Geography
- Location: Chromepet, Chennai, India
- Coordinates: 12°57′13″N 80°08′19″E﻿ / ﻿12.953614°N 80.1385857°E

Organisation
- Care system: Quaternary
- Type: Specialist
- Patron: Prof. Mohamed Rela

Services
- Beds: 450
- Speciality: Multi-specialty

History
- Founded: 2018

Links
- Website: www.relainstitute.com

= Rela Institute & Medical Centre =

Rela Hospital is a multi-specialty hospital based in Chromepet, Chennai, India. It was founded in 2018 by Mohamed Rela, liver transplantation surgeon who currently serves as its chairman and director. It is a 450-bedded facility with over 55 clinical departments, and is primarily known for critically ill and multi-organ transplantation.

== History ==
The hospital was started in 2018 in Chromepet, Chennai, as a multi-specialty hospital with focus on critically ill and multi-organ transplantation. The 450 beds hospital is spread over 36 acres of land in Chennai and has 130 critical care beds, 14 operating rooms and advanced Radiology & Laboratory services.

In 2019, Rela Hospital performed a successful pediatric liver transplant on a 42 days old boy, which was the youngest successful pediatric liver transplant in India.

== Facilities ==
Rela Hospital has 55 medical departments and specialties to name a few Advanced Paediatric, Liver Disease and Transplantation, Obstetrics and Gynaecology, Orthopaedics, Critical Care and Anaesthesiology, Gastroenterology, Cardiology, Ear Nose and Throat diseases, Neurology, Radiotherapy, Radiology Treatment, Urological Diseases, Plastic & Reconstructive Surgery and other treatments.

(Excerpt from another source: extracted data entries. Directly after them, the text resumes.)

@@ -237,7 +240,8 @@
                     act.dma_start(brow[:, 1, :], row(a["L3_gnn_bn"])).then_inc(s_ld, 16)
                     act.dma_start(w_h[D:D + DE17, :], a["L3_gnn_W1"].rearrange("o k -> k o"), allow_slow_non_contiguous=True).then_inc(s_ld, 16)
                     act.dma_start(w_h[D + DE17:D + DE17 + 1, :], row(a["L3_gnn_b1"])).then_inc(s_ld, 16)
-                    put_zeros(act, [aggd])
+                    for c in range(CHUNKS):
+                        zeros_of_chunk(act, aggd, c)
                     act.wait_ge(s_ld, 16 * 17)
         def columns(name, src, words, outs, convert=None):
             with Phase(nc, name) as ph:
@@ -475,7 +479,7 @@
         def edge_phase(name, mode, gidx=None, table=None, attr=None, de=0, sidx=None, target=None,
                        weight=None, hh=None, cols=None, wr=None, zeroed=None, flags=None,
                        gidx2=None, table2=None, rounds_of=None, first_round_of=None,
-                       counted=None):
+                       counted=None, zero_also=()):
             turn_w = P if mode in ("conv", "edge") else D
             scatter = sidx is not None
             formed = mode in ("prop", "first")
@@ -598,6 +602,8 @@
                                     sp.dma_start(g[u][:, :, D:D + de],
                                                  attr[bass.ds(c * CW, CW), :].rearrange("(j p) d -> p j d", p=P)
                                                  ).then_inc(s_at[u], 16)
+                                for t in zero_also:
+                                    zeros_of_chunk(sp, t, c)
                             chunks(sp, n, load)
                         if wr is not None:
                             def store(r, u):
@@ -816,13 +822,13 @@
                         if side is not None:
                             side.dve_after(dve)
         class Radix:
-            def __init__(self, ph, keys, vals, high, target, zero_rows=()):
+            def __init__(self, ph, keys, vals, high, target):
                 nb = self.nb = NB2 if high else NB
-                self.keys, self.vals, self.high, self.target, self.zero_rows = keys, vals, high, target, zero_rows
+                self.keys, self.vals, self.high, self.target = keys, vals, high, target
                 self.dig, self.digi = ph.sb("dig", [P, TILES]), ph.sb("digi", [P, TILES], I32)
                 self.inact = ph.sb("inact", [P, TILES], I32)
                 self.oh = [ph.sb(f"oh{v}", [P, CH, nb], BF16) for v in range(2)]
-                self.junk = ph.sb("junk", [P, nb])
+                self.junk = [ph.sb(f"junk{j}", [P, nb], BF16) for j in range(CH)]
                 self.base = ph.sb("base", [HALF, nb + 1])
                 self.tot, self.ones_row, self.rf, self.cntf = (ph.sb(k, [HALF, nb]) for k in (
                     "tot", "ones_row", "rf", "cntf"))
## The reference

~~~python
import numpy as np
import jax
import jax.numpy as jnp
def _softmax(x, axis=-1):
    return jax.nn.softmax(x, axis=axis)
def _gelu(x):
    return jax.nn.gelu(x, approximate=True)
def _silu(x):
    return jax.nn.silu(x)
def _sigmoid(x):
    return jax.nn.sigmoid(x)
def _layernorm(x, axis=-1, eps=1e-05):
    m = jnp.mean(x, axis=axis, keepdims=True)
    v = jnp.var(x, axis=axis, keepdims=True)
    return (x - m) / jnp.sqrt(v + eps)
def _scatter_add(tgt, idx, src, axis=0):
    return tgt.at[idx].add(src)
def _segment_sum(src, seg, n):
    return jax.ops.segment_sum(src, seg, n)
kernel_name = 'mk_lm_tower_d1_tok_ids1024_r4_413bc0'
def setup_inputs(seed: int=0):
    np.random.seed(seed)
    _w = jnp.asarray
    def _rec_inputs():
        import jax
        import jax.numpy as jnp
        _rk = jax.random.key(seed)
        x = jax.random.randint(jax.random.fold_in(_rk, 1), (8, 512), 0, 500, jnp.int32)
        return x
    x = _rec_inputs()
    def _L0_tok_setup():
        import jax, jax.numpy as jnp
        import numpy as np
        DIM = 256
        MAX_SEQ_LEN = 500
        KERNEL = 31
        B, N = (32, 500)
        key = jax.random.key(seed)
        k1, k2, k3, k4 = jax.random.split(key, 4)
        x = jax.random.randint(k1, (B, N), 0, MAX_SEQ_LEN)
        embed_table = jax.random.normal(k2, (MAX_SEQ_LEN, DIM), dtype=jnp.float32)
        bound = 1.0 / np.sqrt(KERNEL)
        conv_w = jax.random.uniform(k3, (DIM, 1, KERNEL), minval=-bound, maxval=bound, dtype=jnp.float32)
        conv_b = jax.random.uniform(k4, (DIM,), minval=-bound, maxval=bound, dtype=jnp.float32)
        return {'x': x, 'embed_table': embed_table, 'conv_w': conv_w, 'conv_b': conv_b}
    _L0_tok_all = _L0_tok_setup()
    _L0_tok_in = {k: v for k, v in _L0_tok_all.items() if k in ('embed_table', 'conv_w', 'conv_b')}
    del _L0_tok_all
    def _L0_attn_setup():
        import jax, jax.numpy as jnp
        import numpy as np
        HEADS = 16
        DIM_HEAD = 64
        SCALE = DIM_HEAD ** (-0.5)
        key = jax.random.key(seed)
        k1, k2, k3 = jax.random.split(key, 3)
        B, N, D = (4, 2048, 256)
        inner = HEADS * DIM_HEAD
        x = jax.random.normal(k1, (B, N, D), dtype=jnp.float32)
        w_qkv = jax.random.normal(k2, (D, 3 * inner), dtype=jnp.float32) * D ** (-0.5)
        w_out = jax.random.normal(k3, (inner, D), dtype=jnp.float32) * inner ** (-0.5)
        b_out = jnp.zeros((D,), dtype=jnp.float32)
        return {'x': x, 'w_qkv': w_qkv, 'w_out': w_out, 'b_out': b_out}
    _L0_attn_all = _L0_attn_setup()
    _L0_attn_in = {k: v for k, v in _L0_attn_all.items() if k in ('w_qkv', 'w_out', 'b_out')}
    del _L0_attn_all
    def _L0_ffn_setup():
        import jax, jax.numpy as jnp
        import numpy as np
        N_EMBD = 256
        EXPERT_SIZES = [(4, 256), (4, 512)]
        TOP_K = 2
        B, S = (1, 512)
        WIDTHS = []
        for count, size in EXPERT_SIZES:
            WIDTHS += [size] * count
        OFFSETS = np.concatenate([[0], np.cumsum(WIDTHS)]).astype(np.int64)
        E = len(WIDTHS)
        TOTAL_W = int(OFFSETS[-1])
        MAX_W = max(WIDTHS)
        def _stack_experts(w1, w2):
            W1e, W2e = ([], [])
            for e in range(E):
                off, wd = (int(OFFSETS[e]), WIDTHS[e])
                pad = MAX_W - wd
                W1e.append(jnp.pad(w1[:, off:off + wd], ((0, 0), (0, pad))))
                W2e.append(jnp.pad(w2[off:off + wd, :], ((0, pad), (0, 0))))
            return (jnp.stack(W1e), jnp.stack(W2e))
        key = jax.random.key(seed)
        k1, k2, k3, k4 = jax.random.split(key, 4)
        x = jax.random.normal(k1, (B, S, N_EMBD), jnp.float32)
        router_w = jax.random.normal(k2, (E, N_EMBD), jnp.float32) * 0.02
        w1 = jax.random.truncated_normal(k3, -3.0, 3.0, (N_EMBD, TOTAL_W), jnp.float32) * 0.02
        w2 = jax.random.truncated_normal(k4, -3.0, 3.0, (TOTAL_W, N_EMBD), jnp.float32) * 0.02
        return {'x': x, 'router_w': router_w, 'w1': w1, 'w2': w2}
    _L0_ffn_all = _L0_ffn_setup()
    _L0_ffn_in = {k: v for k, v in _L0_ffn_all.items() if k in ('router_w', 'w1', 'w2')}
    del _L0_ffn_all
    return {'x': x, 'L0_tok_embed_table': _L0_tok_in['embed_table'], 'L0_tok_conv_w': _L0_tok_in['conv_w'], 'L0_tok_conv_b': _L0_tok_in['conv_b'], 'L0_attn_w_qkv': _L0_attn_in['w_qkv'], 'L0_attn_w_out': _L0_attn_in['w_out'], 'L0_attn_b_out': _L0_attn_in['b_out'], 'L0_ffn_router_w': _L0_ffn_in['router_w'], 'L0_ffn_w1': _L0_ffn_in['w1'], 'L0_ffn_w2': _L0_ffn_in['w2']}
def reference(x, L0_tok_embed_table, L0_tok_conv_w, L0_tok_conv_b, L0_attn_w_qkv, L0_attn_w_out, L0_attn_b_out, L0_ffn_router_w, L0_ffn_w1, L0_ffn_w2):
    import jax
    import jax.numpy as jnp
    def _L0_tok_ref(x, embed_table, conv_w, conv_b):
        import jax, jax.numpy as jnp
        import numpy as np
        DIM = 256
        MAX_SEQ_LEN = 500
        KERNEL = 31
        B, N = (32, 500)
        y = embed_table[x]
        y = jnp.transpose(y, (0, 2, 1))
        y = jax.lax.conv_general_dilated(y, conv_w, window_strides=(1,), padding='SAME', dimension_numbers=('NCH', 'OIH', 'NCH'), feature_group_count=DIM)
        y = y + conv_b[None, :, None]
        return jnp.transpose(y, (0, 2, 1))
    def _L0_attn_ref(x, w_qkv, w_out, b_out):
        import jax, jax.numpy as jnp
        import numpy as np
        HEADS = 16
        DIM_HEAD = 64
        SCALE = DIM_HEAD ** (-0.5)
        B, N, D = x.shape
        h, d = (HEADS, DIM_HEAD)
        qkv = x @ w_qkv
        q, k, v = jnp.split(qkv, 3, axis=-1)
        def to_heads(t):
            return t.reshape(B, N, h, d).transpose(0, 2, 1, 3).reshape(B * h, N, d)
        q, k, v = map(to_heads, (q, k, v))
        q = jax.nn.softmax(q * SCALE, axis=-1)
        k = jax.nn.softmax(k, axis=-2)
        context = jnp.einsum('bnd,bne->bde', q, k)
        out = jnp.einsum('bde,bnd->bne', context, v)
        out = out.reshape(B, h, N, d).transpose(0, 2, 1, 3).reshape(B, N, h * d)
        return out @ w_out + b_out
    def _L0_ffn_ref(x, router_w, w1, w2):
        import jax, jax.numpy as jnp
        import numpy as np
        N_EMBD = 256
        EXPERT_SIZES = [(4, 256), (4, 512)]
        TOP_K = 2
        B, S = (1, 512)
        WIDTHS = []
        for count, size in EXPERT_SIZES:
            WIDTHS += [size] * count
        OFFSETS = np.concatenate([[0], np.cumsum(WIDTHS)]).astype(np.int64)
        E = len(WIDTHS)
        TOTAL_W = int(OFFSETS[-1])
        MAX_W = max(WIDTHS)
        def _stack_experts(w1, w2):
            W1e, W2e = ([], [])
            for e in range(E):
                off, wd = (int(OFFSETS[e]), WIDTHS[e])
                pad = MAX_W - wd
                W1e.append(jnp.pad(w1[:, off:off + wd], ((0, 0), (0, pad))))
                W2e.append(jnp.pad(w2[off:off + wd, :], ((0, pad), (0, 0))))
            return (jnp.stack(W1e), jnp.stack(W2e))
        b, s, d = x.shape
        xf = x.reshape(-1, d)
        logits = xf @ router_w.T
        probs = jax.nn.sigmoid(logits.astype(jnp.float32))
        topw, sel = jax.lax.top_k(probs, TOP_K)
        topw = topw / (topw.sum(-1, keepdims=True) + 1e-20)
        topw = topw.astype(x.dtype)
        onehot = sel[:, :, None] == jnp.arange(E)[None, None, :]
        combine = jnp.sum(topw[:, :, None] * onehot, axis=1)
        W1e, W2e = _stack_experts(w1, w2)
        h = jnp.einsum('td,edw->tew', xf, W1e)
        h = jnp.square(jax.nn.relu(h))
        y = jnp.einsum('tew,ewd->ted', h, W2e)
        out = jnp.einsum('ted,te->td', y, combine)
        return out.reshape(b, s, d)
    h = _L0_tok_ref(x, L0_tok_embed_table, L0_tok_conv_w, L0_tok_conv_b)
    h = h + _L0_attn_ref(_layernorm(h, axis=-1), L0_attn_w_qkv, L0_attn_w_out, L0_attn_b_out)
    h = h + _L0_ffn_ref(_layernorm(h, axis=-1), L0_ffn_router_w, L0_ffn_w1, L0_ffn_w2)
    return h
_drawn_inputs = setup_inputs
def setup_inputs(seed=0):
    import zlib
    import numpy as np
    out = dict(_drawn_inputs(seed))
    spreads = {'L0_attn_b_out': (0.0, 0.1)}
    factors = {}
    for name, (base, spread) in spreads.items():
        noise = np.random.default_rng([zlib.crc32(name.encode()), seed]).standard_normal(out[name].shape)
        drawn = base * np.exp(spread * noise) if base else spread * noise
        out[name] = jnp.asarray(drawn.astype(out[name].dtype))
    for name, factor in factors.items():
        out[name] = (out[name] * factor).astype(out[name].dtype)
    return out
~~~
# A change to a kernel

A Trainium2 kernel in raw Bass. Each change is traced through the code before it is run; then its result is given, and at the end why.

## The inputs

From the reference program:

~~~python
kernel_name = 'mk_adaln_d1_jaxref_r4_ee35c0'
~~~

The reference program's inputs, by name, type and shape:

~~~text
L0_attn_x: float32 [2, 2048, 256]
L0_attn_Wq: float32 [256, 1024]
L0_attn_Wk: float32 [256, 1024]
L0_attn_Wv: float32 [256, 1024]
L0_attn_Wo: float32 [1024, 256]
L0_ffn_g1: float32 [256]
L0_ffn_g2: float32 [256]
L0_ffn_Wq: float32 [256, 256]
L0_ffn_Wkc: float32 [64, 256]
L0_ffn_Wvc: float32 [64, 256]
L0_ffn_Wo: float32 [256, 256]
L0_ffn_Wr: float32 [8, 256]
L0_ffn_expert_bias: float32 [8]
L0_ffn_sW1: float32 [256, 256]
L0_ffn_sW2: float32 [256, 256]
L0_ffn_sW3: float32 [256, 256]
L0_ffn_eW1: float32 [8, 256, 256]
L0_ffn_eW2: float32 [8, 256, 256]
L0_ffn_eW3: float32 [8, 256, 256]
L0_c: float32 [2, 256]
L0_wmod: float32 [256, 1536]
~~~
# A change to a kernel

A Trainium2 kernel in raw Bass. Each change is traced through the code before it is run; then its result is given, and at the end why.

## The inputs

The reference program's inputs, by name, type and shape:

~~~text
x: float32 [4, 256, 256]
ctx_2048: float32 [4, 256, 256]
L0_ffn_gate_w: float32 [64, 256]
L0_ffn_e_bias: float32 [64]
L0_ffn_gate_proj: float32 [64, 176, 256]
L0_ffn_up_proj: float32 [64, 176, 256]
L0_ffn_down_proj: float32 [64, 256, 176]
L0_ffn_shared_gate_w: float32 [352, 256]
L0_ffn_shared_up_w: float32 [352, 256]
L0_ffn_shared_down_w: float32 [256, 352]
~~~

== Achievements and Recognitions ==
Rela Hospital successfully performed Tamil Nadu’s first orthopedic balloon implantation on a senior citizen with a massive rotator cuff tear. This minimally invasive procedure, using the InSpace Balloon, significantly reduces pain and enhances biomechanics, marking a breakthrough in advanced shoulder surgery. This institute continues to push boundaries in heart and lung transplantation, reinforcing its status as a premier transplant center in India.

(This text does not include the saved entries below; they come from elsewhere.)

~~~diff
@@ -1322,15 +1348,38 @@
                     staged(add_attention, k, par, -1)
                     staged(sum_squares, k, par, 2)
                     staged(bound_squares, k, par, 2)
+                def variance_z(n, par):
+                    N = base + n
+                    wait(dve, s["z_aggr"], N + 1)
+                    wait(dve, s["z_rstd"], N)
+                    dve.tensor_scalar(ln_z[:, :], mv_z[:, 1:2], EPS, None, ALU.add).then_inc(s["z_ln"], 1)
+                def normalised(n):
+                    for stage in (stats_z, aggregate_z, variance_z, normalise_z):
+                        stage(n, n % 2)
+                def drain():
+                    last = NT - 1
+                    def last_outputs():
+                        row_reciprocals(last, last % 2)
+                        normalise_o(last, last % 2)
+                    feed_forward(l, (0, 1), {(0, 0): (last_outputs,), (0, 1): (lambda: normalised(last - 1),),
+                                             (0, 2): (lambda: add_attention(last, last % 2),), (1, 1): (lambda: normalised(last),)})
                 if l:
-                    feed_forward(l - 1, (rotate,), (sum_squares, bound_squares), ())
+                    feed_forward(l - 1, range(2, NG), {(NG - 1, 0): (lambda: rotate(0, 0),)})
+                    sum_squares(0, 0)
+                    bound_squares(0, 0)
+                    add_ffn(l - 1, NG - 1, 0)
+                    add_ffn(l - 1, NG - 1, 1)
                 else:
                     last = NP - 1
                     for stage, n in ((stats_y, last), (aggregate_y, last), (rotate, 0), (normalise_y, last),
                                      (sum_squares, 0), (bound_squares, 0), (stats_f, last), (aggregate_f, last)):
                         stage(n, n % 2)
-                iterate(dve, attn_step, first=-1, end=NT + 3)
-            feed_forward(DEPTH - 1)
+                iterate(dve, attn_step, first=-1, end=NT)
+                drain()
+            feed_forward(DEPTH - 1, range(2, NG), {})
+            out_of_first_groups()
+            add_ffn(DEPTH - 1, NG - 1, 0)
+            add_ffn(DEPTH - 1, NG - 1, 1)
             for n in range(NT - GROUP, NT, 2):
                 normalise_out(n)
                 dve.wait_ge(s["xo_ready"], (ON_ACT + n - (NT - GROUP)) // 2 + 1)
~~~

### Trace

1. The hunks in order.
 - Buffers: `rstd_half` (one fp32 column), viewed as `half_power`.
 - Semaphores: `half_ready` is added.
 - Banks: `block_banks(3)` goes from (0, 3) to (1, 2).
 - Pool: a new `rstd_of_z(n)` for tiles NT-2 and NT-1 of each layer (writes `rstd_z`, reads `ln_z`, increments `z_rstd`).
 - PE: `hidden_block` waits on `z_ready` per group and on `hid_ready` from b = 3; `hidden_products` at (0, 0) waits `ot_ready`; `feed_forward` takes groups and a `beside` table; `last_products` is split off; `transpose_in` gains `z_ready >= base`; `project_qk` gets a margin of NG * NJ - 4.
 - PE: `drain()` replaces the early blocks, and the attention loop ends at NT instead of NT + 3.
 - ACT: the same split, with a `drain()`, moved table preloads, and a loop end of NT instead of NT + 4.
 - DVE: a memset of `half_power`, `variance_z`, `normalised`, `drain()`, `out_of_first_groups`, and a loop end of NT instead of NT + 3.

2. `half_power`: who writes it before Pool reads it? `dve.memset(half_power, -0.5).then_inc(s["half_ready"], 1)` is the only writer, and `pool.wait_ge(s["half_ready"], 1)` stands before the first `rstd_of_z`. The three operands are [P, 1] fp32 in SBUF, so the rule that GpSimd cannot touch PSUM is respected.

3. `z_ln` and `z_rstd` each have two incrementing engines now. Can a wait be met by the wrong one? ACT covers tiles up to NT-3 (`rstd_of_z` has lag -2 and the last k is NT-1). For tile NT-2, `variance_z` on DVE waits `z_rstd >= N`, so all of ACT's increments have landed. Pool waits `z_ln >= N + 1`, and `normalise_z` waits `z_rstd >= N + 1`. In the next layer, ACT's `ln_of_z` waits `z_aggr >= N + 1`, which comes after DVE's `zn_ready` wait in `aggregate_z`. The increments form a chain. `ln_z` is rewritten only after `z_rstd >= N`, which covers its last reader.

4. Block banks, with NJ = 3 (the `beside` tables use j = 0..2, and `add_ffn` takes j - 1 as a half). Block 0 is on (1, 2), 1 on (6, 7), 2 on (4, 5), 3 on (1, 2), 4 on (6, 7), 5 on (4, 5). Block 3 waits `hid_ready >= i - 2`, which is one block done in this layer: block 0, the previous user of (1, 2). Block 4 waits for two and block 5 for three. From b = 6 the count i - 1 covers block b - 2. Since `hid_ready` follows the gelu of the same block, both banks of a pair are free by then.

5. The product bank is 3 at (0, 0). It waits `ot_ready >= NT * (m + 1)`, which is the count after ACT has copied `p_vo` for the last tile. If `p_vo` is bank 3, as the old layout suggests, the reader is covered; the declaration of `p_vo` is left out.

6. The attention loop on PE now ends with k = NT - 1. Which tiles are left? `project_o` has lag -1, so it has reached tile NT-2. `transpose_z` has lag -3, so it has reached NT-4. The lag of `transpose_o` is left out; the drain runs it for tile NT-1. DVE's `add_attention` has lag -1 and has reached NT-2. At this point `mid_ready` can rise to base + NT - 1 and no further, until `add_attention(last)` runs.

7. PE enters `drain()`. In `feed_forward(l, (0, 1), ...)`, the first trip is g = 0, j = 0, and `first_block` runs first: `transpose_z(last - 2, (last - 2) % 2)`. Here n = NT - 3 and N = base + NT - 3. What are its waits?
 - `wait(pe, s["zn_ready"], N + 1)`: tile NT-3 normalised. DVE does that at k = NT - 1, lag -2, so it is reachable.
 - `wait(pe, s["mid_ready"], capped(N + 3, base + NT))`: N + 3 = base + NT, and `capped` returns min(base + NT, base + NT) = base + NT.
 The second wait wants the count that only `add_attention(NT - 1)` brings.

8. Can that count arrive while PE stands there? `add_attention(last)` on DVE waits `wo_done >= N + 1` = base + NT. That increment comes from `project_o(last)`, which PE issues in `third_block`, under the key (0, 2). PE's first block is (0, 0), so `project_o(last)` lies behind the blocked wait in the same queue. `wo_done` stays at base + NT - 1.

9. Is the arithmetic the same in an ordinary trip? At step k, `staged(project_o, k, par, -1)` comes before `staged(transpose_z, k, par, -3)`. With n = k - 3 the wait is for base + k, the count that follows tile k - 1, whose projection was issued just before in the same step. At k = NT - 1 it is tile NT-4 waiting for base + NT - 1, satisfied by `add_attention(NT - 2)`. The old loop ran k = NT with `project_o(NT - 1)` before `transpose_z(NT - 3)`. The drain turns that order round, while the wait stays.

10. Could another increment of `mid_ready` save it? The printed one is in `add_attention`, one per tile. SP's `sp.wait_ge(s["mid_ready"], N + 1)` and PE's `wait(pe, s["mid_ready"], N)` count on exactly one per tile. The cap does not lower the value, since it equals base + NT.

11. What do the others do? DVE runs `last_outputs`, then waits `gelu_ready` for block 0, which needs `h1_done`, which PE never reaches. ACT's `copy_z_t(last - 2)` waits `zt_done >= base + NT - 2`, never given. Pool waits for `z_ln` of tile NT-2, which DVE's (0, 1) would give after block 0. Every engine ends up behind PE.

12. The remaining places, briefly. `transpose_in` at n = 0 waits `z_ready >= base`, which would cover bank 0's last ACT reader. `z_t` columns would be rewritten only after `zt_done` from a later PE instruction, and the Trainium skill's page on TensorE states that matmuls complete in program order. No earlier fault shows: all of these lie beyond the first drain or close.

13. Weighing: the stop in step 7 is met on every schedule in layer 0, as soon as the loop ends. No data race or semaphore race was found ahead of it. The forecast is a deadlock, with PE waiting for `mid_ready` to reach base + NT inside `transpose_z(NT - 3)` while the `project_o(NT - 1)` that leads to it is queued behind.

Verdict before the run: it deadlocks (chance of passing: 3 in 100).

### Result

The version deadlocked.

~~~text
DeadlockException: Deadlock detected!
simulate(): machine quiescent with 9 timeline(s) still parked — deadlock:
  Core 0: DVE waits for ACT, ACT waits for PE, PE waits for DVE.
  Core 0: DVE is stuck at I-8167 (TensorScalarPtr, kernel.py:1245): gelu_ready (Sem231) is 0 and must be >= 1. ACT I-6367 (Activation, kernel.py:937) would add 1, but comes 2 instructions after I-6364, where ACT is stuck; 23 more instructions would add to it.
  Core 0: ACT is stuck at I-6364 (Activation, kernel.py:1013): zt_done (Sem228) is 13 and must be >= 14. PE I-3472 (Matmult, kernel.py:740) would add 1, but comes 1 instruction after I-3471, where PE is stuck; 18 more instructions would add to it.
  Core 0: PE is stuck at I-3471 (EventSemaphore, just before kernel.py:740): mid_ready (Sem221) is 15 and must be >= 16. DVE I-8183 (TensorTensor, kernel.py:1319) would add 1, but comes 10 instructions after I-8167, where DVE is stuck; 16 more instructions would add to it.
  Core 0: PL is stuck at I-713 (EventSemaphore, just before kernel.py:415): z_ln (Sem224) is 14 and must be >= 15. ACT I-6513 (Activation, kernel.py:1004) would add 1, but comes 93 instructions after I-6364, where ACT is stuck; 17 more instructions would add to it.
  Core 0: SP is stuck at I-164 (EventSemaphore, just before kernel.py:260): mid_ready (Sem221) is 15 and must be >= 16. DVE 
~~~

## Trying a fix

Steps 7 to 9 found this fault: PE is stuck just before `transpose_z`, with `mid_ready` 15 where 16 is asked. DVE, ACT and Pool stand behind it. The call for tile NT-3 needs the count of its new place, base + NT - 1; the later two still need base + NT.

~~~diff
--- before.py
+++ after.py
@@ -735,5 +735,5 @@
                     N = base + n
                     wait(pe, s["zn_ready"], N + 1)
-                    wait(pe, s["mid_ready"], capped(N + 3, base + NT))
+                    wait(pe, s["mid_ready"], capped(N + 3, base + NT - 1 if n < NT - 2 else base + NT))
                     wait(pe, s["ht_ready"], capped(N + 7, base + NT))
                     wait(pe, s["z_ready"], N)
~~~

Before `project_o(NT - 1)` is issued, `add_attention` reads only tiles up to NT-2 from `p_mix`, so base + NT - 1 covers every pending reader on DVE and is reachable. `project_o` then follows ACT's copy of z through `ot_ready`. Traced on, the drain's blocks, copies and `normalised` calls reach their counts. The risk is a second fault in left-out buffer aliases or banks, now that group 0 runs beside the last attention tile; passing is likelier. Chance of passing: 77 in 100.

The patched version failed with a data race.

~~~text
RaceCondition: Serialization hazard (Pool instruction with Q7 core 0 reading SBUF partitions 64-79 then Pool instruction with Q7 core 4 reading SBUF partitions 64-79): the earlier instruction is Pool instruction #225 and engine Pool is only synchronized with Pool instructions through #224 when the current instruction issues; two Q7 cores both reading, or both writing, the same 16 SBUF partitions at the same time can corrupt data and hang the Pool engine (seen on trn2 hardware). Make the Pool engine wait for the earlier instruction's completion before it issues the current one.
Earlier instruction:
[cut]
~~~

They have performed Advanced Endoscopic Breast Conservation Surgery for 60-Year-Old Cancer Patients. Rela Hospital Launches 24/7 Cath Lab for Acute Stroke Interventions.

Rela Hospital has launched Movement Disorder & DBS Troubleshooting Clinic for Parkinson’s Patients on April 10, 2024. Following that, they successfully performed Bilateral Lung Transplant on an 18-year-old girl.

On June 22, 2024, Rela Hospital became the first in Tamil Nadu to use synthetic ligaments for knee injury treatment. Mr. E. Manikandan, a 23-year-old software professional from Chennai, successfully underwent arthroscopic surgery at the hospital, where surgeons reconstructed two cruciate ligaments using artificial ligaments.

== Infrastructure & Technology ==
Rela Hospital is a multispecialty medical facility. It features 450 beds, 72 outpatient consultation suites, and a dedicated preventive health check lounge. The hospital houses India’s largest liver transplant ICU, a specialized ICU for pediatric multi-organ transplantation, and 159+ ICU beds catering to various specialties.

Its medical services include a fertility center, radiology and imaging services with 128 Slice CT, 3 Tesla MRI, and Cardiac MRI, and a blood bank and transfusion medicine unit. Rela Hospital also has an automated laboratory, an endoscopy unit, and one of India’s ERCP & EUS suites.